For four decades now, India has put its weight behind river interlinking projects that transfer excess water from one river basin to the other — a $168 billion answer to a swelling water stress crisis. Prime Minister Narendra Modi in 2020 said projects like the Ken-Betwa link have “huge potential to change the fate” of the regions they touch; other ministers called them a ‘permanent’ solution to droughts.
A new study published in Nature Communications, however, challenges these claims: many hydro-linking projects in India and globally are altering monsoon cycles, disturbing complex hydro-meteorological systems, which in turn “may worsen the water stress across the country, making the interlinking projects ineffective or possibly even counterproductive,” it says.

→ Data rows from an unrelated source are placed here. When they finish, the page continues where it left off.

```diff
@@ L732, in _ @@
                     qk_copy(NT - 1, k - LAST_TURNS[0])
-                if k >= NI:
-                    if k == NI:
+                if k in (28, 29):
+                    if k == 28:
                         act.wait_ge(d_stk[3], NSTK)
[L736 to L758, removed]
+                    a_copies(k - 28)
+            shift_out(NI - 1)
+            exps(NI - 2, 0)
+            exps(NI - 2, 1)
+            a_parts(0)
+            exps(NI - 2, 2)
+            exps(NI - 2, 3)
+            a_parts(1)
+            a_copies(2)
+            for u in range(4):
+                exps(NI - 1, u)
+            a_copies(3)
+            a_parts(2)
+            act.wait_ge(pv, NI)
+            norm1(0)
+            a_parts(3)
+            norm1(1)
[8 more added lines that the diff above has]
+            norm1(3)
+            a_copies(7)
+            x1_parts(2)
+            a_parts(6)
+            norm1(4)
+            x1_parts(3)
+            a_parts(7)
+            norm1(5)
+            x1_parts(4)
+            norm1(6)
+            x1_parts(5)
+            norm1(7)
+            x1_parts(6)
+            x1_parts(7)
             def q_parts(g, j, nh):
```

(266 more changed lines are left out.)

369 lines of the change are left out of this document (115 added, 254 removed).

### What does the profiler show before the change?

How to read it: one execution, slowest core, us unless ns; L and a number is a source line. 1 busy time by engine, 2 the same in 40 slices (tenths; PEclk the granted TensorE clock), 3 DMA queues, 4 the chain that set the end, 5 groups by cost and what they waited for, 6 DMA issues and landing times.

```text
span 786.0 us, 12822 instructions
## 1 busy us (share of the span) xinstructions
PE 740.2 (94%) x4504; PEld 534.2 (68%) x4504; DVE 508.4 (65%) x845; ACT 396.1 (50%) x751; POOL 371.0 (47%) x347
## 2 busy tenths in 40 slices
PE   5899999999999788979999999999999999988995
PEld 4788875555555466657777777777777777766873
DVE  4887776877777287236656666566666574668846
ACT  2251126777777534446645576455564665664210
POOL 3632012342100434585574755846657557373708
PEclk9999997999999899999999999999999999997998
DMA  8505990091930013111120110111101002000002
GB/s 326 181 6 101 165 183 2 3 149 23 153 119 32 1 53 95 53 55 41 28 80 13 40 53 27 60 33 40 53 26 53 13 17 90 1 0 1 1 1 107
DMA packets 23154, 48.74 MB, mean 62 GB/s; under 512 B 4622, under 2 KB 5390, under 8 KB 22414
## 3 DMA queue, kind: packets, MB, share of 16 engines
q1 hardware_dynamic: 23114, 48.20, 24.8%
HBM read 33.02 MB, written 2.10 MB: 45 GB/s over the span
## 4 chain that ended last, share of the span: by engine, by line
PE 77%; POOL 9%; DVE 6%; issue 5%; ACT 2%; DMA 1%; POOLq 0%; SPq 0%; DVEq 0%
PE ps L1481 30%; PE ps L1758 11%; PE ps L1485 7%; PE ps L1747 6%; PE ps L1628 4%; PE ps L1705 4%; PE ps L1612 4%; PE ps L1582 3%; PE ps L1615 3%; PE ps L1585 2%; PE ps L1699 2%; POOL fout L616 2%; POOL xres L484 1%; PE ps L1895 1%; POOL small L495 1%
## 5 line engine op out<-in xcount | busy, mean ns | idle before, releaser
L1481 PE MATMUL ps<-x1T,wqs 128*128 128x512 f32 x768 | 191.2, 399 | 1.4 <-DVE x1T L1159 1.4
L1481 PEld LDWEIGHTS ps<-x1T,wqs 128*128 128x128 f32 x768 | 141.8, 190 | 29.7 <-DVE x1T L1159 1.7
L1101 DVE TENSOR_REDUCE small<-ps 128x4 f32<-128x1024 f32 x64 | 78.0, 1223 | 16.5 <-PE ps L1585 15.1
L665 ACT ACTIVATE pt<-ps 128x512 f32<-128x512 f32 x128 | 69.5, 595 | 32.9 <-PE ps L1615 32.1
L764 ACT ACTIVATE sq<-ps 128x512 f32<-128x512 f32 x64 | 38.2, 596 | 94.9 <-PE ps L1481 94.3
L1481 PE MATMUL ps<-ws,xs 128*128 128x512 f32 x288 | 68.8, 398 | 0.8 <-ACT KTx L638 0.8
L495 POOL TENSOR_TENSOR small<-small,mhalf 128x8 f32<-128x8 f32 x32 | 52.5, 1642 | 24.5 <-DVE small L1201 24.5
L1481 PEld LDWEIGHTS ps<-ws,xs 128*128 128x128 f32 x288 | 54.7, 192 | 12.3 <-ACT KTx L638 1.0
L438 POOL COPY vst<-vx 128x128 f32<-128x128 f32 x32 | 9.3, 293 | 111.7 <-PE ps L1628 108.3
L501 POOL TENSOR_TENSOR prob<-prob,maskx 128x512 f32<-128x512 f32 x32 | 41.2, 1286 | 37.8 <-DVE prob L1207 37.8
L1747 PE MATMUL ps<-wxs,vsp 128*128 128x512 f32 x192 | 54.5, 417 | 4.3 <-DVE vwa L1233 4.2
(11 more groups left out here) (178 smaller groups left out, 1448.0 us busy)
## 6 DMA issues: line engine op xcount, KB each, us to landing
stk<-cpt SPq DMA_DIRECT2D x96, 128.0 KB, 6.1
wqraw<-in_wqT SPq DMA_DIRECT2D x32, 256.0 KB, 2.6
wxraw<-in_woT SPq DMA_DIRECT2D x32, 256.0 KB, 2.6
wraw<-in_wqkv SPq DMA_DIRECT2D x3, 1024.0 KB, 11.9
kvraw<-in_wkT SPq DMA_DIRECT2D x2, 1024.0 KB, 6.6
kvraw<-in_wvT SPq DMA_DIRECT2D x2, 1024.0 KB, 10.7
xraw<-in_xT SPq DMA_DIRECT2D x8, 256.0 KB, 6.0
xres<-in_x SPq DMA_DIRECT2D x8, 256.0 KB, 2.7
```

The logic behind inter-basin water transfers tracks with mathematical concepts of surplus and deficit: excess water is routed from “donor river basins” (for instance, from the Godavari river in Telangana) to “recipient” dry regions (Grand Anicut dam on Cauvery); if a maximum of water is kept on land, and does not flow into the Arabian Sea or Bay of Bengal, India’s growing water demand could be met. The presupposition is that river basins operate in silos without affecting the land or the atmosphere, but “here, we find that the assumptions made for the interlinking are not valid,” the study stated.

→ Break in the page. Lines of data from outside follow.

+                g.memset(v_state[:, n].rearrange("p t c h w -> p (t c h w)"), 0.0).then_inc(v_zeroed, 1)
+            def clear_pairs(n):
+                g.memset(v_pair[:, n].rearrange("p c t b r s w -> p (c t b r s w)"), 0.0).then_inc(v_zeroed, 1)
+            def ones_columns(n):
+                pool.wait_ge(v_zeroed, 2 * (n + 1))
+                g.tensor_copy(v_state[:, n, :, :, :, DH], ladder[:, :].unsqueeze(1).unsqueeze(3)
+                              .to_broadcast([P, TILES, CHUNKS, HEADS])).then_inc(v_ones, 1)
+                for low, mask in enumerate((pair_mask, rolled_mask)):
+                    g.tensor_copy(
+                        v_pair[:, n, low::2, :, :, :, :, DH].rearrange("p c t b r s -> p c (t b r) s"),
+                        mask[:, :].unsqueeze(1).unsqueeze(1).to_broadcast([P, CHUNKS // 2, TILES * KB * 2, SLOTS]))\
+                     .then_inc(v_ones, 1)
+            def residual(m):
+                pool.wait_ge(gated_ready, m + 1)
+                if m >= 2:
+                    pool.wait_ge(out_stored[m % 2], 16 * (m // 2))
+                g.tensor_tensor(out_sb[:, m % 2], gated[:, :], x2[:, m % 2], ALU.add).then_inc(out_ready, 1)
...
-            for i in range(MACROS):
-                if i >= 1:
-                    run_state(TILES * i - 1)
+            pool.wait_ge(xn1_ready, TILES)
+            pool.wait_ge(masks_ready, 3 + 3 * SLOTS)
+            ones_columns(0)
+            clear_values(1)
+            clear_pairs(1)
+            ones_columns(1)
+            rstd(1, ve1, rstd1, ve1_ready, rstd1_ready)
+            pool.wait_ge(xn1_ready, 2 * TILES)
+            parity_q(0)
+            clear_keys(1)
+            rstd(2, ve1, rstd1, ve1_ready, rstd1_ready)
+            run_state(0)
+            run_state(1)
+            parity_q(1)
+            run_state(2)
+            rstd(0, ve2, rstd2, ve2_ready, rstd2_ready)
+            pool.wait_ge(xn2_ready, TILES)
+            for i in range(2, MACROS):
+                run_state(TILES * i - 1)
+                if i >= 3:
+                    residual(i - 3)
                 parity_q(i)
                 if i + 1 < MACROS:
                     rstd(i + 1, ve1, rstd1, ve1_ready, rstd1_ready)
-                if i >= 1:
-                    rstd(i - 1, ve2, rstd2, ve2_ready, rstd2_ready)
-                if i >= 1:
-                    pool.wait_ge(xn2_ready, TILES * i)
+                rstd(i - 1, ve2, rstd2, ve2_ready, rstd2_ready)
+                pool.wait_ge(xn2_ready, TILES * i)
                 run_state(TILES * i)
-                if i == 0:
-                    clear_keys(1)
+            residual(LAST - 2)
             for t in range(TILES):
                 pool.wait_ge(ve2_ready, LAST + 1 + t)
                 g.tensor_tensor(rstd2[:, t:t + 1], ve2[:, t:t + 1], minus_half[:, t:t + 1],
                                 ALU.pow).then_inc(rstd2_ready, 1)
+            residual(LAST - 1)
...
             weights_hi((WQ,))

The team , which included researchers from the Indian Institute of Technology, Bombay and the Indian Institute of Tropical Meteorology, Pune, analysed major river basins— namely Ganga, Godavari, Mahanadi, Krishna, Cauvery and Narmada-Tapi— between 1991 and 2012, observing the summer rainfall patterns between May and October each year. They used climate regional models, reanalysis datasets and delineation techniques to see how inter-basin water transfers impact the water cycle and different atmospheric variables, such as the El Niño-Southern Oscillation, which controls soil moisture across basins.
The researchers found that surplus irrigation due to interlinking basins modified spatial patterns of summer monsoons, and was responsible for a 12% decrease in mean rainfall in September across dry arid regions that were already experiencing water stress.
The findingsdebunked the idea that river basins act as independent entities; they are connected to one another through feedback loops between the land and atmosphere, links that are formed when water evaporates from one basin or when winds transport water across basins. The study showed that since land-atmosphere feedback connects basins, changes in water levels in one can travel to neighbouring basins, altering the moisture content of the air and patterns of wind. “They impact summer monsoons and create a feedback loop, impacting water availability and climate patterns,” the study stated. Thus, over time, moisture from the Ganga basin might play a role in how clouds are formed across Chhattisgarh and Odisha around the Mahanadi basin.
The impact on ecosystems stretched beyond monsoons. Excess irrigation (using transferred water) caused soil moisture to dry up, which corresponded with a decline in rainfall and increased temperatures across the entire central Indian belt (from Rajasthan to east coast), more visible during the La Niña years (which last between one to three years).
“The hydrological processes across river basins are not independent, a critical result that most large-scale hydrological projects across the globe, including river-linking projects in India, do not consider while planning,” the study noted.
India is among the most water-stressed countries in the world, as climate change increases the frequency of floods and droughts, groundwater quality and levels decline, and urbanisation and encroachment ail water body health. The current per capita availability of water in India is around 1400 cubic meters, slated to reduce to about 1200 cubic meters by 2050, according to the Central Water Commission. The mean rainfall from the summer monsoon, which accounts for almost 80% of the annual showers, has steadily declined, while erratic rainfalls have dominated, worsening India’s floods, droughts and water stress.
The National Perspective Plan (NPP) for inter-basin transfer has identified 16 links under the peninsular rivers component and 14 links under the Himalayan component, charged with transporting 174 billion cubic metres of water each year using some 15,000 km of canals and 3,000 reservoirs. Per the Plan, these could increase the irrigated areas across the country by 30 million hectares; benefits would also pour in the form of 34,000 MW of hydropower generation, employment generation, salinity control, and pollution abatement, among other aspects.
However, the study questions the merit of these claims, arguing that reduced precipitation “can dry rivers post-monsoon, augmenting water stress across the country and rendering interlinking dysfunctional.” Activists and environmental experts have advocated for policymakers to evaluate the impact — how groundwater, land-atmosphere feedback, local ecosystems, monsoon patterns respond to inter-basin water transfers or other projects that alter the natural flow of rivers.
A 2017 paper warned that “moving even slightly away from the natural flow regime (the recorded historical pattern of floods and droughts) can lead to a collapse in the structure of ecological networks.” At the start of the decade, around 2011, researchers also found any interlinking project could cause lasting changes in the aquatic system and fish diversity.
Inter-basin water transfers, touted to be resilient solutions, present conflicting, dual objectives: of meeting water demands and balancing ecological sustainability. The present study finds it of “utmost importance” to understand complex hydro-meteorological systems when planning and implementing infrastructure projects and to “carefully consider the potential consequences of river interlinking on the nation’s water security and climate resilience”.